-- Goal of the exercise --
Search the records for lines with the word "that" and copy each match.

[Opening Provided information section]

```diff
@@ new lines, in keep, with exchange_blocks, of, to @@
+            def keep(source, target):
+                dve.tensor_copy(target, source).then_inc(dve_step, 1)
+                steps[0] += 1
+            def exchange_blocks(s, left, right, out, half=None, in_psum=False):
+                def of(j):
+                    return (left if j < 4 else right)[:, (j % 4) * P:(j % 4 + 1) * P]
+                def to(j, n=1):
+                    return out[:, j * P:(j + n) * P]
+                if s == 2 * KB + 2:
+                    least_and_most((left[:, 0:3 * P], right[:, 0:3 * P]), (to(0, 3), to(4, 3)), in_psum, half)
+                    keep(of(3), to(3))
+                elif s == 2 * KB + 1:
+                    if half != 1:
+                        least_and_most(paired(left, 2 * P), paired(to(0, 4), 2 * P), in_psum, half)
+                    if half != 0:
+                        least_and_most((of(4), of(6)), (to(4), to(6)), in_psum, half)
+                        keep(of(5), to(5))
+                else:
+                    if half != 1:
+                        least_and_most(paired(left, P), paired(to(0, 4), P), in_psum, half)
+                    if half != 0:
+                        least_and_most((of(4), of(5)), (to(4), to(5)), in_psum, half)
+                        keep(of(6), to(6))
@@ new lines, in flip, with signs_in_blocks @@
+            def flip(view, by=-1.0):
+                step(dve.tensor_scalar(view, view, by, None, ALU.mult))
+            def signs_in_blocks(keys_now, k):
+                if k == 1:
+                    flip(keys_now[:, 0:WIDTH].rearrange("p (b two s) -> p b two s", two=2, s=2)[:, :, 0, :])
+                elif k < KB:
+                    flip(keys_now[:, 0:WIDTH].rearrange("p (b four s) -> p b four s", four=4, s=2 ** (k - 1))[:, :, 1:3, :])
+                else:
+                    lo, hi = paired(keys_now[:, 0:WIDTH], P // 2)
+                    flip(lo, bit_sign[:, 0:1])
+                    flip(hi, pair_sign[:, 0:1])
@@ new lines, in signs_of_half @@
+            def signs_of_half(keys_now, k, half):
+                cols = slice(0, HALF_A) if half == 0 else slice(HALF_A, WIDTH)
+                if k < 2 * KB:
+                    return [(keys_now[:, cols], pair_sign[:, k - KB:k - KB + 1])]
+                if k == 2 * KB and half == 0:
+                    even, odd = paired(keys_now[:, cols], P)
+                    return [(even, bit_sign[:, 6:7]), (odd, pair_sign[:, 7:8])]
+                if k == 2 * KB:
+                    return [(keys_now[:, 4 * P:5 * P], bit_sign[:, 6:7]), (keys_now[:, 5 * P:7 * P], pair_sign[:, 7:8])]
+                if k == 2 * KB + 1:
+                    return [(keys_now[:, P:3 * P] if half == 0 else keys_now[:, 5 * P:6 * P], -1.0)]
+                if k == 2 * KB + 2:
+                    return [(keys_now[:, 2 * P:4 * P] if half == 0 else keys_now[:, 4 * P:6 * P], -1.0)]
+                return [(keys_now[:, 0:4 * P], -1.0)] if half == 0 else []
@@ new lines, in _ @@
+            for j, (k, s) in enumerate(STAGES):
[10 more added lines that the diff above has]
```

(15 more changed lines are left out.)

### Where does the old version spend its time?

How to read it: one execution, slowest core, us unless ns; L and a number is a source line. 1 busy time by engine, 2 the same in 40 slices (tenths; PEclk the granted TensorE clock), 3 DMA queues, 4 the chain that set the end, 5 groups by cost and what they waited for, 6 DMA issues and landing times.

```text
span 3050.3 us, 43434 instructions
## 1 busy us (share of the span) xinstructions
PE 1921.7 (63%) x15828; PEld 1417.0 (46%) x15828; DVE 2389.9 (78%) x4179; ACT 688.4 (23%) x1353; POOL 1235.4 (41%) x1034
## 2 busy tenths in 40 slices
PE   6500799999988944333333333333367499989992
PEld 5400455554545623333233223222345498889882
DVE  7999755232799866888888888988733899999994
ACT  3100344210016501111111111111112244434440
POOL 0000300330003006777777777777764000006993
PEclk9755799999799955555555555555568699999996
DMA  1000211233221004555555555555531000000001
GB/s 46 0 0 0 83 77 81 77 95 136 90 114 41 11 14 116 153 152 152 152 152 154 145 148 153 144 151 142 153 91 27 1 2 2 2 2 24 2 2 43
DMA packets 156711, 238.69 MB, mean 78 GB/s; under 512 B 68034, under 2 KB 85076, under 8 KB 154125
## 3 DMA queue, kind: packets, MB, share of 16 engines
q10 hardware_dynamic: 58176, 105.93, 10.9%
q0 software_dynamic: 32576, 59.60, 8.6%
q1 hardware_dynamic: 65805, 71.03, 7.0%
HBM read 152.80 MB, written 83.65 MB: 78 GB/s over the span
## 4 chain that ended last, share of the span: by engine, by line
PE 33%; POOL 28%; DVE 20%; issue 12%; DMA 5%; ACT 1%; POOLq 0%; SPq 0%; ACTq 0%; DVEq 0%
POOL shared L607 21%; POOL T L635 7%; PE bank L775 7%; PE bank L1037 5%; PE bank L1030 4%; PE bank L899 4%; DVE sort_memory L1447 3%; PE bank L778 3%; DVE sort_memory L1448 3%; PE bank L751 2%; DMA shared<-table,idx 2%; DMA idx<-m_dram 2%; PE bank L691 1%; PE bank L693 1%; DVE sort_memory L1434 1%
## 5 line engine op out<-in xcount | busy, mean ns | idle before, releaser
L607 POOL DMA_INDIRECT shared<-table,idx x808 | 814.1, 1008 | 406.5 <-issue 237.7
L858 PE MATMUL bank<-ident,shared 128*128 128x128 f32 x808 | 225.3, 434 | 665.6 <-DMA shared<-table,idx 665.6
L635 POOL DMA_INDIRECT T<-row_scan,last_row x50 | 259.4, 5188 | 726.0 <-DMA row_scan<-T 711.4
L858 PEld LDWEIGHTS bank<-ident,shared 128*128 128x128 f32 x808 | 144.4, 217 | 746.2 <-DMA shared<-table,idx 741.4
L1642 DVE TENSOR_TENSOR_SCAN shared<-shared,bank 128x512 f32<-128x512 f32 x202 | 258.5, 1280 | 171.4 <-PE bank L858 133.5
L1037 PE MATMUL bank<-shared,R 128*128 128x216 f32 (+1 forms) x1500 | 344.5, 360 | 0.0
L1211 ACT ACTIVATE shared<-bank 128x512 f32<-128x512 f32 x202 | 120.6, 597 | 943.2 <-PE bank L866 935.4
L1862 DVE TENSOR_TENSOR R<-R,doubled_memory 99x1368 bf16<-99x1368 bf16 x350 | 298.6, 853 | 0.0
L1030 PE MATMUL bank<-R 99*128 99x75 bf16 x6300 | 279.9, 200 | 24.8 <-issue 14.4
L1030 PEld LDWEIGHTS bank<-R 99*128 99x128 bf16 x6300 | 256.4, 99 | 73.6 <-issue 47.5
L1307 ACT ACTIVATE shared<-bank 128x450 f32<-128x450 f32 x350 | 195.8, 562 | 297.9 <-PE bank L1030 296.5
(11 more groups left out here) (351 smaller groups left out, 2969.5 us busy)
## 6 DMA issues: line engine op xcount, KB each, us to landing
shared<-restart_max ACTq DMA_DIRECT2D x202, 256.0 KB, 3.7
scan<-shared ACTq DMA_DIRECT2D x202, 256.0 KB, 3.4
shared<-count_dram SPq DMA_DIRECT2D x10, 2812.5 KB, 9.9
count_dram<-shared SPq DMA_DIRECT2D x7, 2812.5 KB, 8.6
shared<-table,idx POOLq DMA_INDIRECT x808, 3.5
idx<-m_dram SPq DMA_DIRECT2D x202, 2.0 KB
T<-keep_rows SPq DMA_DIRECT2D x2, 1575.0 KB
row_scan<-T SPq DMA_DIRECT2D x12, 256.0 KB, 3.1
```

[Closing Provided information section]

-- Your solution --
[10 more added lines that the diff above has]
How to read it: one execution, slowest core, us unless ns; L and a number is a source line. 1 busy time by engine, 2 the same in 40 slices (tenths; PEclk the granted TensorE clock), 3 DMA queues, 4 the chain that set the end, 5 groups by cost and what they waited for, 6 DMA issues and landing times.
## 4 chain that ended last, share of the span: by engine, by line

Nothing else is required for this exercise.